地球が静止する日

ネタバレあり。


ジャイアントロボじゃなくて、キアヌ・リーブスの【地球が静止する日】を見てきた。ゲバラと怪人20面相を置いてこっちを観たのは、宇宙英雄物語(伊東岳彦)の元ネタの一つだからだ。

宇宙英雄物語 1 ディレクターズカット (ホーム社漫画文庫)

宇宙英雄物語 1 ディレクターズカット (ホーム社漫画文庫)

セントラルパークに降りてきた輝く球体から、地球人そっくりのクラートゥと護衛ロボットのゴートが、地球を救うために現れる。
彼らが来た理由は『地球人を審判して、地球の害なら人類を絶滅させる』という……つまるところ手塚治虫のW3(1965年)のハリウッド版だ(W3は地球ごとぶっ壊すつもりだったが)。
ただし、映画のオリジナル(1951年)では友好的宇宙人らしい。
地球の静止する日 - Wikipedia
で、まぁ。
ラストは『危機に直面した時こそ地球人が変われると信じて、クラトゥは地球上の全エネルギーを(腕時計の乾電池まで)消し去ってしまう』という結末だった。
はずなんだが、その肝心な地球静止は大きく扱われず、単に『地球破壊兵器ゴートを止めてクラトゥは宇宙に帰った』にしか見えん。
物語のカタルシス‥‥カタストロフかもしれんが、真っ暗な地球とか出して欲しかった。せめてニューヨークくらい塵にして終われよ。
そして気が付いた。宇宙英雄物語のラストは、「地球の静止する日」のオマージュだったんだな。

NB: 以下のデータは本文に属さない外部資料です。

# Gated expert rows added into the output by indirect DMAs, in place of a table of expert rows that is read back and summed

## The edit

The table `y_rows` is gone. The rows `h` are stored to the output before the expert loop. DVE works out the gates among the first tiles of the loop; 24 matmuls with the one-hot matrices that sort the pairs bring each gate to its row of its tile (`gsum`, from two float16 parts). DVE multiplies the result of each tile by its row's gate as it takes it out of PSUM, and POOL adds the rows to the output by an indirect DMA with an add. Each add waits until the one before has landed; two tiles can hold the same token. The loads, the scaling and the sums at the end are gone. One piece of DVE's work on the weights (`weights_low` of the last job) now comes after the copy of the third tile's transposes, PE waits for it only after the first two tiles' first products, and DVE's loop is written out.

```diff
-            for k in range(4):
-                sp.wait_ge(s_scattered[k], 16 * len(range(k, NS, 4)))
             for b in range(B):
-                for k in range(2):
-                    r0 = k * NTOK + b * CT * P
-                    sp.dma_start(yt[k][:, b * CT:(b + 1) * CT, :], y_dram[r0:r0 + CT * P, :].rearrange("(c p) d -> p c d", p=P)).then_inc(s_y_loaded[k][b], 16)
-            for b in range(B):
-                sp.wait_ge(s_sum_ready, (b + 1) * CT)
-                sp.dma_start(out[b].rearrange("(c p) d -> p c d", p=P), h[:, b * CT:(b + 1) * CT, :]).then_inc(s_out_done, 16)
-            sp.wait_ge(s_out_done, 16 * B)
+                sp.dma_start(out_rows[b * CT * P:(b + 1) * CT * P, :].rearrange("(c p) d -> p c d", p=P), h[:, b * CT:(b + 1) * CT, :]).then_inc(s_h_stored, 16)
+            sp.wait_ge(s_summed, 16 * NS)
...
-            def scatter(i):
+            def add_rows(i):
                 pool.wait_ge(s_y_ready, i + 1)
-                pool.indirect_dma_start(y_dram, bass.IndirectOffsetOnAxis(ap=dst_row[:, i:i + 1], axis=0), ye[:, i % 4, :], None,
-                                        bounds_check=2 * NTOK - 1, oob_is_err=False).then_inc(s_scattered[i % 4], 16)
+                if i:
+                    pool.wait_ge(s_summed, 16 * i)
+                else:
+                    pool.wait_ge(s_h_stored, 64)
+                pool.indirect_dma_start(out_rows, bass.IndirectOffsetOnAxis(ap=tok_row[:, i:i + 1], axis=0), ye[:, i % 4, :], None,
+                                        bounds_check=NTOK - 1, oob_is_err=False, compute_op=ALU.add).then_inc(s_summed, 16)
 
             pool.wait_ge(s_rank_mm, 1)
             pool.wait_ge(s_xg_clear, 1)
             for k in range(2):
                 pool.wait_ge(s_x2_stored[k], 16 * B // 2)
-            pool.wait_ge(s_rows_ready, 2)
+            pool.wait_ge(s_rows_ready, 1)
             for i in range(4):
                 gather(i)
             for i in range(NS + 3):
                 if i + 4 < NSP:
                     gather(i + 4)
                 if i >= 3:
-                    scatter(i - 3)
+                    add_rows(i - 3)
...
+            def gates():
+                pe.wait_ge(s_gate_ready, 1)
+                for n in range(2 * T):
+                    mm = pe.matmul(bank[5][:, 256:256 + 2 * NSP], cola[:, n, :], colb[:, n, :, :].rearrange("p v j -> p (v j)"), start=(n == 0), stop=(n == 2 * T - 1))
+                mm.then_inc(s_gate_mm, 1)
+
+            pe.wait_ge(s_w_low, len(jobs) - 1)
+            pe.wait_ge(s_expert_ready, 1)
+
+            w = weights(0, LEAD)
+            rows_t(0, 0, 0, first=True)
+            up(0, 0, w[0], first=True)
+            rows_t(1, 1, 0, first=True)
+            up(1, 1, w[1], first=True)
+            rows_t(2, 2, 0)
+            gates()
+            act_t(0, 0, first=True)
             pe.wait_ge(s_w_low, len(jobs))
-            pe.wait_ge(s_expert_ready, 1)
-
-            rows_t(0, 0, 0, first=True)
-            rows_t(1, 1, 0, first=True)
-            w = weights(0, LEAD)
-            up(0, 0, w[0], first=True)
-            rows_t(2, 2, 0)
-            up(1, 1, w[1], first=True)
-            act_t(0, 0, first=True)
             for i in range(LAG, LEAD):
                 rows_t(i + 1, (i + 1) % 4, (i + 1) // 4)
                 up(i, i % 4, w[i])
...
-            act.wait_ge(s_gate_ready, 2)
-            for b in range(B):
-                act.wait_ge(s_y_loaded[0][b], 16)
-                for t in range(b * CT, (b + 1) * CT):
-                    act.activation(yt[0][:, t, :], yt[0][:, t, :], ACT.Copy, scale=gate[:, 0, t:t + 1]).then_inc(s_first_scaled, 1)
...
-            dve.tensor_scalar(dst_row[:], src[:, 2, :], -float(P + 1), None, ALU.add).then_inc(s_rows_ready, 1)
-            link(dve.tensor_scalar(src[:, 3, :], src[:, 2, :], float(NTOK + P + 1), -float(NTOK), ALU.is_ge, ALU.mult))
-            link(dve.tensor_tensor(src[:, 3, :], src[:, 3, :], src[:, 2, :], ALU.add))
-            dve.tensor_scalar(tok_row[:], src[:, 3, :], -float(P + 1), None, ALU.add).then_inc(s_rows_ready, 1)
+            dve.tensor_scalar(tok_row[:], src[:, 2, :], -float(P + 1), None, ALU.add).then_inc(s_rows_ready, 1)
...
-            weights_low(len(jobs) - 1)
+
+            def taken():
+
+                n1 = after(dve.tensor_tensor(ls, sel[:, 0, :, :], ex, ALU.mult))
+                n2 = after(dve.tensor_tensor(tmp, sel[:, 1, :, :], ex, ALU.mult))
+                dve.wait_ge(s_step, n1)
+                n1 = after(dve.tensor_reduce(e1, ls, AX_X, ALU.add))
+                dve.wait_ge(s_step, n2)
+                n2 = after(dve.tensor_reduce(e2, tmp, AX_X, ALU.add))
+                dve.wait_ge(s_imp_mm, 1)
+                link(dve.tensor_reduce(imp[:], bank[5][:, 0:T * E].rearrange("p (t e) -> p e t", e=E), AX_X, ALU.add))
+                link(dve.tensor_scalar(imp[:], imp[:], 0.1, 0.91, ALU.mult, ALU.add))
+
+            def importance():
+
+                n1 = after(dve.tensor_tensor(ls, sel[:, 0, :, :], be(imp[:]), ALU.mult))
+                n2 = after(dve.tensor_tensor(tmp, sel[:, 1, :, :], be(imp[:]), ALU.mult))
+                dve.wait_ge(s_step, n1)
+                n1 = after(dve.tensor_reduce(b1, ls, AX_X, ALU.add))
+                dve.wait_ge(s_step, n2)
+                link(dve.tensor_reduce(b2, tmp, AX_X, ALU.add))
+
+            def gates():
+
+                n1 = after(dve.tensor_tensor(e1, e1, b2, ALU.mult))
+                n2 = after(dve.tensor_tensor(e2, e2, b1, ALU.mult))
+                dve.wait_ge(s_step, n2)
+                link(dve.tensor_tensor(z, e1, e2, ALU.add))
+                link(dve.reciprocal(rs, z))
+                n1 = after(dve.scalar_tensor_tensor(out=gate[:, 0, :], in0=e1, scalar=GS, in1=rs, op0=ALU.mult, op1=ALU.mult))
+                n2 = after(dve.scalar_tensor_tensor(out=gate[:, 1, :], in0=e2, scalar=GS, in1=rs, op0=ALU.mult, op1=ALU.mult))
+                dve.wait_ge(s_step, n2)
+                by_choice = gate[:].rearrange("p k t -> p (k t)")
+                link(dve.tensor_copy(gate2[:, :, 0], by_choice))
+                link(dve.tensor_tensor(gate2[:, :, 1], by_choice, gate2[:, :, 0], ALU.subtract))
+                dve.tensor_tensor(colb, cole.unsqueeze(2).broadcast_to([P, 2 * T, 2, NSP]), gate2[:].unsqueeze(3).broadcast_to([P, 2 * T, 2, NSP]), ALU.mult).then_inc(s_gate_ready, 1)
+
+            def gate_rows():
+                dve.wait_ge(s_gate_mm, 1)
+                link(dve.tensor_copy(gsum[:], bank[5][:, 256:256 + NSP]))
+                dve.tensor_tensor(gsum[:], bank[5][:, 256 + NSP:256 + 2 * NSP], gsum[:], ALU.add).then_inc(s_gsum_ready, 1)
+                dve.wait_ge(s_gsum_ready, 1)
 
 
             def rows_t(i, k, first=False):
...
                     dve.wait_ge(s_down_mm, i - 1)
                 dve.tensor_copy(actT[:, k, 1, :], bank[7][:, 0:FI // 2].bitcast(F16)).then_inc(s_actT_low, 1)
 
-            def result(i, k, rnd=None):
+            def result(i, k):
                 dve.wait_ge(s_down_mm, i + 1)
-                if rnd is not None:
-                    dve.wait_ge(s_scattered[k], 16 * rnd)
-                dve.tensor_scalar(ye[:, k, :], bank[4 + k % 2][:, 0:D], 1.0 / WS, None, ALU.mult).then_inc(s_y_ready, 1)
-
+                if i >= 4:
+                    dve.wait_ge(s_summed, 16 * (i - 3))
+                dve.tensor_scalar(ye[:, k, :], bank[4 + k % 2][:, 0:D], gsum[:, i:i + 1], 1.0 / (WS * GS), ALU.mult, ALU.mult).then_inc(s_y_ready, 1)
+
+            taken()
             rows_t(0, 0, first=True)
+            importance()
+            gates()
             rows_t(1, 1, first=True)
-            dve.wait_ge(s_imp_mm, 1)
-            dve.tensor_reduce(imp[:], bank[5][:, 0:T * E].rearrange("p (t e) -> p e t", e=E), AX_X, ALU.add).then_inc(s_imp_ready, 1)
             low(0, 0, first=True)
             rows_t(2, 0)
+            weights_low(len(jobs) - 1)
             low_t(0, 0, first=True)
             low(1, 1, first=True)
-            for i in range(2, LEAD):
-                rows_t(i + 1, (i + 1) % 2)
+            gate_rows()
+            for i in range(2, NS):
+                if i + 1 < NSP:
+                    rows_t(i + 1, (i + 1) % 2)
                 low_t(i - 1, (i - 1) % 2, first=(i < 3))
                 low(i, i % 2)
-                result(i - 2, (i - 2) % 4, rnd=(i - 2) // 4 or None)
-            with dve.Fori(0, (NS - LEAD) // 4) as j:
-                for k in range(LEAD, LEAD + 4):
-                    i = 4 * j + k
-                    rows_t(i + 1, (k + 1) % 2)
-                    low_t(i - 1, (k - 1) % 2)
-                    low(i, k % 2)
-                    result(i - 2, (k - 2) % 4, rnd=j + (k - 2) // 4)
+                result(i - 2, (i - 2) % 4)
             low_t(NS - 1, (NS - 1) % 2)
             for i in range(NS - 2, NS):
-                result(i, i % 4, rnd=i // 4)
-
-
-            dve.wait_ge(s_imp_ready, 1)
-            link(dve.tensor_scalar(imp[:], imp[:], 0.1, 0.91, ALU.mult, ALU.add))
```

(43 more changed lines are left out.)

魔法溢れる真太陽系。しかし魔法とは「占王星」と呼ばれてきた人工生命体クラートゥの夢物語の具現化した産物でしかなかった
いまやクラートゥは目覚め、魔法船も空中城も魔力を失う
無慈悲な物理法則による大崩壊の中、敵の魔術師ゾハルは、パートナー紅竜に叫ぶ
「この宇宙が全て夢物語なら、私の愛も消えてしまうの?」

世界と自分が変わってしまう絶望と恐怖。当時は角川騒動で不完全燃焼だったけど、改めて読むといいラストだよ。SF漫画で換骨奪胎と言えば万華鏡→009だけど、地球静止→宇宙英雄も本当によく出来てる。

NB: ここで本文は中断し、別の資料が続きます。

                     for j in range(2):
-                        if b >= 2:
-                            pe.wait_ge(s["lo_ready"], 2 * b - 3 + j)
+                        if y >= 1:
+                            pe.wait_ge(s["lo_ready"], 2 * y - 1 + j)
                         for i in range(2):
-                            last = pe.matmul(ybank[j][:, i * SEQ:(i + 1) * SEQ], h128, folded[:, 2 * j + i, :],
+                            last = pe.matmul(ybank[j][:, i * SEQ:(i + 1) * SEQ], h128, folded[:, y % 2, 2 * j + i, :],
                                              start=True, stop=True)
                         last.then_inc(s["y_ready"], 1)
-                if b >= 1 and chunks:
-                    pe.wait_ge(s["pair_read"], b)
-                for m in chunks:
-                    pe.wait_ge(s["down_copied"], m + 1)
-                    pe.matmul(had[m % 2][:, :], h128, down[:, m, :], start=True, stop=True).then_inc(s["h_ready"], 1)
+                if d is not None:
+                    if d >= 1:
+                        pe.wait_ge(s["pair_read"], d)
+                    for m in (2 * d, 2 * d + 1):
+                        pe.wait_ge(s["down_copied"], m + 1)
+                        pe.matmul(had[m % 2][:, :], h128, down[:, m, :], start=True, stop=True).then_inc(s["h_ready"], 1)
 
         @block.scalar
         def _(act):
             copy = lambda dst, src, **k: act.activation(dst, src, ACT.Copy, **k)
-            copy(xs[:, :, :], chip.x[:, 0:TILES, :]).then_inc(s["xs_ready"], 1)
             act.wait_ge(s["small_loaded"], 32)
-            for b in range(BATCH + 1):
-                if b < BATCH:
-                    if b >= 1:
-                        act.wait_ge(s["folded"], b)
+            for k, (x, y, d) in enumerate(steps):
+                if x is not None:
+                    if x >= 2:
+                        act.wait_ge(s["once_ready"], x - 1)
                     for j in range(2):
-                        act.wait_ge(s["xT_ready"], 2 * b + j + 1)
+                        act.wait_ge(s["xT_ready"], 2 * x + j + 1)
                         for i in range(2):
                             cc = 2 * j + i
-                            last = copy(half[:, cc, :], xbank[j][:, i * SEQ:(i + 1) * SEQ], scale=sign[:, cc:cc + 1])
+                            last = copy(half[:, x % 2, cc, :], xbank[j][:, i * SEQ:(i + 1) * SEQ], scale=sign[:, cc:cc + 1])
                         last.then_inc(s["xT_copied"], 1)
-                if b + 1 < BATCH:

漫画に有って今回の映画に無かったもの。それは【地球が静止した絶望】。
チェンジ!チェンジ!って世界風潮みたいだけど、政権じゃない映画では、無責任にハッキリ言ったほうが良かったんじゃないか?
「仮に世界がチェンジしたとしても、人間はバタバタ間引かれるよ。お前も俺も」って。
回りくどくて暗い展開やバッドエンドは嫌いだ。だけど、人類不要論を振りかざした映画なんだから、お気楽な【嵐は去った】エンドじゃなくて、それくらい苦い〆のほうが良かった。


あと細かいバカ話。
冒頭の手の甲を火傷した登山者は中盤の中国人なのか?
ゴートを全身タイツザク地球人型にした宇宙人は、デザインセンスが無いなあ。身長3mの理想的な男性のボディなんて、気持ち悪さと威圧感しかないわ。
「礼節も知らない無能が主人公を窮地に」という展開、よくある話だが、漫画でもドラマでもこういう話が一番苦手だ。
ドラゴンボールの予告が明らかにおかしい。客が俺独りなら大爆笑してた。でもそろそろ『大爆発で同心円状に都市崩壊』は…メガロフォビアなんで、ああいうのは苦手だ。